The root of the problem is that unrestricted set comprehension is too powerful and leads to contradictions. If we denote ([a] -> ...) naively as ranging over all possible relations then the denotational semantics will be inconsistent.

The thing is, we don't care about all possible relations. We only care about ones that the program in question can actually produce. In the process of checking lazy types the type-checker enumerates all the box types that each unbox could actually be applied to. Each of the box types denotes a set of well-founded sets, so we can just retroactively declare that that the range of the unbox was the union of all those box types.

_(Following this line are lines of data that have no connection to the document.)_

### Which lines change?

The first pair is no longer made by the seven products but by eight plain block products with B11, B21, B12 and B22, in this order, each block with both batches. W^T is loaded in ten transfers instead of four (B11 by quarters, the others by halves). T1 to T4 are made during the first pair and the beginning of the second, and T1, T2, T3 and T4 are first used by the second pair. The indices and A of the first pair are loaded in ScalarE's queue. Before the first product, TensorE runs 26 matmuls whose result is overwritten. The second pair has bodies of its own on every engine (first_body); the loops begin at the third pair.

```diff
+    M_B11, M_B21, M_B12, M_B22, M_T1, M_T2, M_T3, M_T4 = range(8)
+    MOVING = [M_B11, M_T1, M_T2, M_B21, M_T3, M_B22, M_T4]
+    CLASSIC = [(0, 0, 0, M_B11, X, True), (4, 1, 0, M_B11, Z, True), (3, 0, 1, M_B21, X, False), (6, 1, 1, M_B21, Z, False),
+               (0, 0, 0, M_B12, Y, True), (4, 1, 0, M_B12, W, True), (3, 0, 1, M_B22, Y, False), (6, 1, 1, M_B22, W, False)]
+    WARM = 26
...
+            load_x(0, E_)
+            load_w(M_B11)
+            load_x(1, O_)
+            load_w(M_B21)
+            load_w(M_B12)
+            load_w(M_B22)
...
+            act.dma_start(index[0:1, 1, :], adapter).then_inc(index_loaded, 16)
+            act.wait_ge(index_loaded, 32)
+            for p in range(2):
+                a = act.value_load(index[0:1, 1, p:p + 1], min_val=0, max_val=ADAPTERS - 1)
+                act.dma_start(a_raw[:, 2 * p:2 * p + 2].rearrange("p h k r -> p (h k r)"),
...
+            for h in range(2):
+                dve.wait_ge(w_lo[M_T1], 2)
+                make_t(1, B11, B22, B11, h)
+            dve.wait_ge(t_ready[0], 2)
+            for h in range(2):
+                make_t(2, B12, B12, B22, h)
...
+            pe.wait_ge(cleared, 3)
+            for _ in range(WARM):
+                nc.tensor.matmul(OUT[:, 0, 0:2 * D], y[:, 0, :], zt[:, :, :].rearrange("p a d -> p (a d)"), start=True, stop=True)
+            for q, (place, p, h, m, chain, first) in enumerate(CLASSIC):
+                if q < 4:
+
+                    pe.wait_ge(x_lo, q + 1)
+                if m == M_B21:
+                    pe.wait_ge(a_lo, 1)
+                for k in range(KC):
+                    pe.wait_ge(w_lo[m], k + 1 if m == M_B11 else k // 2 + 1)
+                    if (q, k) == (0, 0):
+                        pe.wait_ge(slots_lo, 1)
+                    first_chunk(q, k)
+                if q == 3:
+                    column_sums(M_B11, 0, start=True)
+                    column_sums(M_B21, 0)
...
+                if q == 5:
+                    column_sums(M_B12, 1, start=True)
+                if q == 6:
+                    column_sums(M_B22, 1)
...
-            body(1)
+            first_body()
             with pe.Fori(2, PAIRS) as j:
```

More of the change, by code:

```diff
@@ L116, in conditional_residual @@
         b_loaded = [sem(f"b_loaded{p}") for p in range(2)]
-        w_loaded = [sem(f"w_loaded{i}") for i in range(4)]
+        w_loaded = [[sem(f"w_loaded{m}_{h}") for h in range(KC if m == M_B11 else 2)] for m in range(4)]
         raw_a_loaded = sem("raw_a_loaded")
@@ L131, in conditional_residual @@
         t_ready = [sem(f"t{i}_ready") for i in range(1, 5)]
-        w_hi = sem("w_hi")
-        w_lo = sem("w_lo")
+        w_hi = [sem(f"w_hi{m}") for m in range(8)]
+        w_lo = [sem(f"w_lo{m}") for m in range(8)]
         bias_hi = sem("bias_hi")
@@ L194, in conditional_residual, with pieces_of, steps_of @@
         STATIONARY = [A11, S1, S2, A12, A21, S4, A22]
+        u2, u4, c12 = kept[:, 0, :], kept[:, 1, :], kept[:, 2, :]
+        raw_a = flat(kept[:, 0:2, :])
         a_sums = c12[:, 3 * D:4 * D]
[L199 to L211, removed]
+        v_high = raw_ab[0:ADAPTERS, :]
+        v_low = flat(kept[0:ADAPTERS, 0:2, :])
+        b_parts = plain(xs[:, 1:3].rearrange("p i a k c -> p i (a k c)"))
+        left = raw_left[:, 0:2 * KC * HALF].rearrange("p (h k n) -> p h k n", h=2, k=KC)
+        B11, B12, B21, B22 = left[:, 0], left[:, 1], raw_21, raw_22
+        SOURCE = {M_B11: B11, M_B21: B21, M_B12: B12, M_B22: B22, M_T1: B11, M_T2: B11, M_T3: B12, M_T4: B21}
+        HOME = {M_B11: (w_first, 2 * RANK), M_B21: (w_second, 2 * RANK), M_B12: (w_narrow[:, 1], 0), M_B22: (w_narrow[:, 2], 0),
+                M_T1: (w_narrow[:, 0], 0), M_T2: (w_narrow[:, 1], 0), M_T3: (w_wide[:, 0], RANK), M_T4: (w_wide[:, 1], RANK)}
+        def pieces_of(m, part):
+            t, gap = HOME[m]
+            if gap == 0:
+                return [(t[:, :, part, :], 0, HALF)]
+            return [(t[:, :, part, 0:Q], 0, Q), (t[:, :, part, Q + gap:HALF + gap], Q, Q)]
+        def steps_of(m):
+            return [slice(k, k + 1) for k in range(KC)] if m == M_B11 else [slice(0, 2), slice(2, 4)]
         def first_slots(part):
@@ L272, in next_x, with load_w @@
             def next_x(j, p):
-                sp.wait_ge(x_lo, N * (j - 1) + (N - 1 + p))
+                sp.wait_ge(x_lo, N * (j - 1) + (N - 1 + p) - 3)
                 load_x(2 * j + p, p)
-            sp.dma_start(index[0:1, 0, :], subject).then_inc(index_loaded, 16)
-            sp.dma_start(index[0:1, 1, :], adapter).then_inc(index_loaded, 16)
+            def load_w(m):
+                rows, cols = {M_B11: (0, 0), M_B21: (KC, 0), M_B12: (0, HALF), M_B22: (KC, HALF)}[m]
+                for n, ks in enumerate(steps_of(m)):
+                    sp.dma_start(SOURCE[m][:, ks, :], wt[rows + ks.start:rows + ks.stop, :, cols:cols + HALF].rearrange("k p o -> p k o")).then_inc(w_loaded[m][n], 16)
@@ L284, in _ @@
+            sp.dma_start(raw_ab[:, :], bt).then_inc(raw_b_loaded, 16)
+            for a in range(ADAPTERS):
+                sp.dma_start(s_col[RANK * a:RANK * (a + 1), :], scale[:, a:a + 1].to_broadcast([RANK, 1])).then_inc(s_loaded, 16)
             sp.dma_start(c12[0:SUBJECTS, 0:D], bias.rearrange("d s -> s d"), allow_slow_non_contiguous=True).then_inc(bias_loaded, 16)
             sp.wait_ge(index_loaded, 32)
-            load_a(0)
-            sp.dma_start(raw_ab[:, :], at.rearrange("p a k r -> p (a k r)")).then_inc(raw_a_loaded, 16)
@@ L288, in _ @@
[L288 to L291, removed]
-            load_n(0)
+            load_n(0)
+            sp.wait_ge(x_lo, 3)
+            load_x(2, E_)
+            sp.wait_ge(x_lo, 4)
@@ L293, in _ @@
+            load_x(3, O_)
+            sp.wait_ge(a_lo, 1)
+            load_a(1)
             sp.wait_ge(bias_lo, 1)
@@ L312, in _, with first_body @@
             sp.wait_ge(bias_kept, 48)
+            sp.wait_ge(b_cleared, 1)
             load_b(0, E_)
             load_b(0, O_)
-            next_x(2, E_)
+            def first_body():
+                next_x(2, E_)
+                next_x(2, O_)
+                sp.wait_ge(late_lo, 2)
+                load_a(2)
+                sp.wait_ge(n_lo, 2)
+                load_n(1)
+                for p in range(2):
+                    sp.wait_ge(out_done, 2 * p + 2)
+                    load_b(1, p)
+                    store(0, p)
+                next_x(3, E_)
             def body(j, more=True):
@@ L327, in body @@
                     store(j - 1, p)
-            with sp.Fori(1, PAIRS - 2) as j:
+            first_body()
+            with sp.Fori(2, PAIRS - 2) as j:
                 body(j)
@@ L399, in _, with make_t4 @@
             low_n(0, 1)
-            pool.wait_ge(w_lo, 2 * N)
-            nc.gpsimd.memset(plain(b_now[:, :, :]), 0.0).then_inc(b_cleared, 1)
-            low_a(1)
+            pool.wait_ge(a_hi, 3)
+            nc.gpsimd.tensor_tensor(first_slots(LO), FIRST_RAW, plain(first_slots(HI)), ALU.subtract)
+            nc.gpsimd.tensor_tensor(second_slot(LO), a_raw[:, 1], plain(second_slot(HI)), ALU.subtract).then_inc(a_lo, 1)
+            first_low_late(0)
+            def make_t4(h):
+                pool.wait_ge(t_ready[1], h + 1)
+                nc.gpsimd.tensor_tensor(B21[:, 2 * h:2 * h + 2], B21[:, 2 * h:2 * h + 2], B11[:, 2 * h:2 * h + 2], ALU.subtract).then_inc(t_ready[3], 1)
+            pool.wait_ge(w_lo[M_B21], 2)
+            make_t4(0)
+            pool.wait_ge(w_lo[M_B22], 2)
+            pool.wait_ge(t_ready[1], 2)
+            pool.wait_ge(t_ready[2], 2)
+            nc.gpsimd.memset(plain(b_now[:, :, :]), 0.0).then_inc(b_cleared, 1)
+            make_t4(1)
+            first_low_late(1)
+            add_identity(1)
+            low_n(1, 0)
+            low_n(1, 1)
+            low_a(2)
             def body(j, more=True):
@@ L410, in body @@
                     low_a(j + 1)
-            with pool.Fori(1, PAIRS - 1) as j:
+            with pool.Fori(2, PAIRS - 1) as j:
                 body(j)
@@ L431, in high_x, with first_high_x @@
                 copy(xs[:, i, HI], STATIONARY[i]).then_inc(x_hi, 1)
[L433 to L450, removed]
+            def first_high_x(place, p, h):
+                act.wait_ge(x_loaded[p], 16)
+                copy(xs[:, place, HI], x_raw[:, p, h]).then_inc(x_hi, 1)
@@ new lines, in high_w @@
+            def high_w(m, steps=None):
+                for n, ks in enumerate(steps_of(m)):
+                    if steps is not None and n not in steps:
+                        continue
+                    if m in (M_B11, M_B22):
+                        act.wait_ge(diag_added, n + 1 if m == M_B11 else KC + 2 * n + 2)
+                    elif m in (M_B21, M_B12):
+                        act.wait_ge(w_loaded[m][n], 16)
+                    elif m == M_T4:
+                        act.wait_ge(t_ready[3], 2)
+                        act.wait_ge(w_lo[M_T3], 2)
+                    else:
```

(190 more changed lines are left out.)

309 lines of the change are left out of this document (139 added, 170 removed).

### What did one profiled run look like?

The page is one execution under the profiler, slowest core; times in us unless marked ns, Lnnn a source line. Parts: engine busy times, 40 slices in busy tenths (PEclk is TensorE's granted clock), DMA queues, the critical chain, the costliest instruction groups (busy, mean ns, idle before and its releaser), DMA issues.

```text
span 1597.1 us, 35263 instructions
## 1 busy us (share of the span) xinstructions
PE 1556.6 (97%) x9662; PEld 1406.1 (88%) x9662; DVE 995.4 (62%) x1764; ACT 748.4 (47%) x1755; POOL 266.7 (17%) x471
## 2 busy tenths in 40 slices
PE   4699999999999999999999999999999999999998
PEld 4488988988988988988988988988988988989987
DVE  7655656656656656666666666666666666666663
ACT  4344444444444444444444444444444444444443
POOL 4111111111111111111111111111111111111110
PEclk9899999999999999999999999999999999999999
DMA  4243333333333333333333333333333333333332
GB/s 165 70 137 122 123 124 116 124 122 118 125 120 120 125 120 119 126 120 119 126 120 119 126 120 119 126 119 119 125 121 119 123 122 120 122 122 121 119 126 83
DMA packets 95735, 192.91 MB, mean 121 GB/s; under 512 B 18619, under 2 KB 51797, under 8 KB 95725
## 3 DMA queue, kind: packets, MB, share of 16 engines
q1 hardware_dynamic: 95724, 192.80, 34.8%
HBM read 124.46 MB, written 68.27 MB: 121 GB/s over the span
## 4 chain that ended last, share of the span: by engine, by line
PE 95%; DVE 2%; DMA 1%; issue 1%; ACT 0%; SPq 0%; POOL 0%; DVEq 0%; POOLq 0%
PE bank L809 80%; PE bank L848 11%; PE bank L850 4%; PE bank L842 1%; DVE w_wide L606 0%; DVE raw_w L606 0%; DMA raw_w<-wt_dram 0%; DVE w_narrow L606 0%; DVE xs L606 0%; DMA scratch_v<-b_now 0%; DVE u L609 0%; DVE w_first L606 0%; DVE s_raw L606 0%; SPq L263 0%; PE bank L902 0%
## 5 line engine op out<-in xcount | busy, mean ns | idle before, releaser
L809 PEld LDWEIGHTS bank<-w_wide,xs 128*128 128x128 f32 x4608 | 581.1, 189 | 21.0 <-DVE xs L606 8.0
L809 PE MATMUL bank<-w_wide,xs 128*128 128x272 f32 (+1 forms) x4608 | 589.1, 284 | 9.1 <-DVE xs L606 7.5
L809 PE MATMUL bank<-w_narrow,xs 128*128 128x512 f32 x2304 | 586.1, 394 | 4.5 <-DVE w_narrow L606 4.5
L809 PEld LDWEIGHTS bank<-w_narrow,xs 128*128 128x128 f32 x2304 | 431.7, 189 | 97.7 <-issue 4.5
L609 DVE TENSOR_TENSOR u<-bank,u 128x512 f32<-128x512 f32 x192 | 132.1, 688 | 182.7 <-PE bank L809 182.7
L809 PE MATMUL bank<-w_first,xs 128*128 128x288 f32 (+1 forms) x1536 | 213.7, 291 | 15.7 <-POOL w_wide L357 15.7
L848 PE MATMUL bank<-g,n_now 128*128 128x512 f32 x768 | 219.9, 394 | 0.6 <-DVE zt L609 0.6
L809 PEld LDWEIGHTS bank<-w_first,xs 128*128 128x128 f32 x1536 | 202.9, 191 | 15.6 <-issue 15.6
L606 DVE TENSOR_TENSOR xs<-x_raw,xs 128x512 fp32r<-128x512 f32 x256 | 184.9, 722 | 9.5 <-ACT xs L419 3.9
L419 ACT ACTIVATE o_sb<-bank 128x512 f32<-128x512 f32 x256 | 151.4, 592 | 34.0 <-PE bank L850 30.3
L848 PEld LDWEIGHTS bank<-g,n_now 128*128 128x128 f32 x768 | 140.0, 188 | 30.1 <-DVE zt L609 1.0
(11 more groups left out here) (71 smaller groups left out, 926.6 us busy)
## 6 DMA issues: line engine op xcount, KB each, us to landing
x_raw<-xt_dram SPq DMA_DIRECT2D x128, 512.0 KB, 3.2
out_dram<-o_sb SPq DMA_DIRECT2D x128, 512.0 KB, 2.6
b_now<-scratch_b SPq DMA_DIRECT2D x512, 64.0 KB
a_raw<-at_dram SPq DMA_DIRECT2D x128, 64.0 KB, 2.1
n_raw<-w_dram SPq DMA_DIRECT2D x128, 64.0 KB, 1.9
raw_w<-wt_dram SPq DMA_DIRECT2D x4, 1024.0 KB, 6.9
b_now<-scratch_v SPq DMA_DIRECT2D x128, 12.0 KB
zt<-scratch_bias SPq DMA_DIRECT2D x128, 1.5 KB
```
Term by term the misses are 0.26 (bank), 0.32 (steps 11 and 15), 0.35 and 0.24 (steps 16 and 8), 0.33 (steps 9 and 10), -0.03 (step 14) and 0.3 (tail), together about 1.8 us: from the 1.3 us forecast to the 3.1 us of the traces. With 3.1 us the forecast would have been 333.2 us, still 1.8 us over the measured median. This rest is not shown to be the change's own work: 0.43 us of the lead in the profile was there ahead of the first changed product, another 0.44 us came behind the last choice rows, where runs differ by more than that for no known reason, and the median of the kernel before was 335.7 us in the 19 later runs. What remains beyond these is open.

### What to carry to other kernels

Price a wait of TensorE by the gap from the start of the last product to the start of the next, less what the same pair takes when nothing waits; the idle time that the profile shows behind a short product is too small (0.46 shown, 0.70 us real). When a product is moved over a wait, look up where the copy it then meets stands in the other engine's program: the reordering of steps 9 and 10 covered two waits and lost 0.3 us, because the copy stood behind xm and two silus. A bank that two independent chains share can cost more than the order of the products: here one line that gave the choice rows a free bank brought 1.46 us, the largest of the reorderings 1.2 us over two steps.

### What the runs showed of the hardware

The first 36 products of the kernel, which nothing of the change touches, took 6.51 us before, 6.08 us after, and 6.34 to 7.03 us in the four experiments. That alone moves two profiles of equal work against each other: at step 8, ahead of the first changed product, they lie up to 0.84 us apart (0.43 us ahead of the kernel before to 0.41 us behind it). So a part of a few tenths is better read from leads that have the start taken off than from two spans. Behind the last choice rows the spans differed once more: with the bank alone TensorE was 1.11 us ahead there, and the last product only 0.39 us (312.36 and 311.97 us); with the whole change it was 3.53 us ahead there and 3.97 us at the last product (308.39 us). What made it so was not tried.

That resolves the theoretical problem, and I'll save for a future rainy day the practical problem of turning non-well-founded programs into a helpful error message instead of a type-checker stack overflow.

Boxes are a surprisingly useful primitive. We've already seen them produce nested relations and first-class functions while preserving incremental maintenance, but with a little more work we might also get product types and first-class modules for free:

let module = [
  "add" . [a b -> a + b] |
  "addmul" . [a b c -> a + (b * c)]
] in
module:add 1 2

The idea here is that a:b is new syntax that would desugar to a ([a] -> a) "b" ([b] -> b). Since each box has a unique type and we track those types, we should be able to constant-fold it away at compile-time and insert a static call to the correct function.

Similarly:

let complex = i j -> ["i" . [i] | "j" . [j]] in
let add = a b -> complex (a:i + b:i) (a:j + b:j) in
add (complex 2 1) (complex 2 0)

Since the box only stores the box id and the closed-over scalars this actually implies a pretty decent physical representation, while still preserving the illusion that it's a relation.

There's still some design work left to do around how to name box types, infer the results of dereferencing and surface good errors, but I think the idea is fundamentally sound.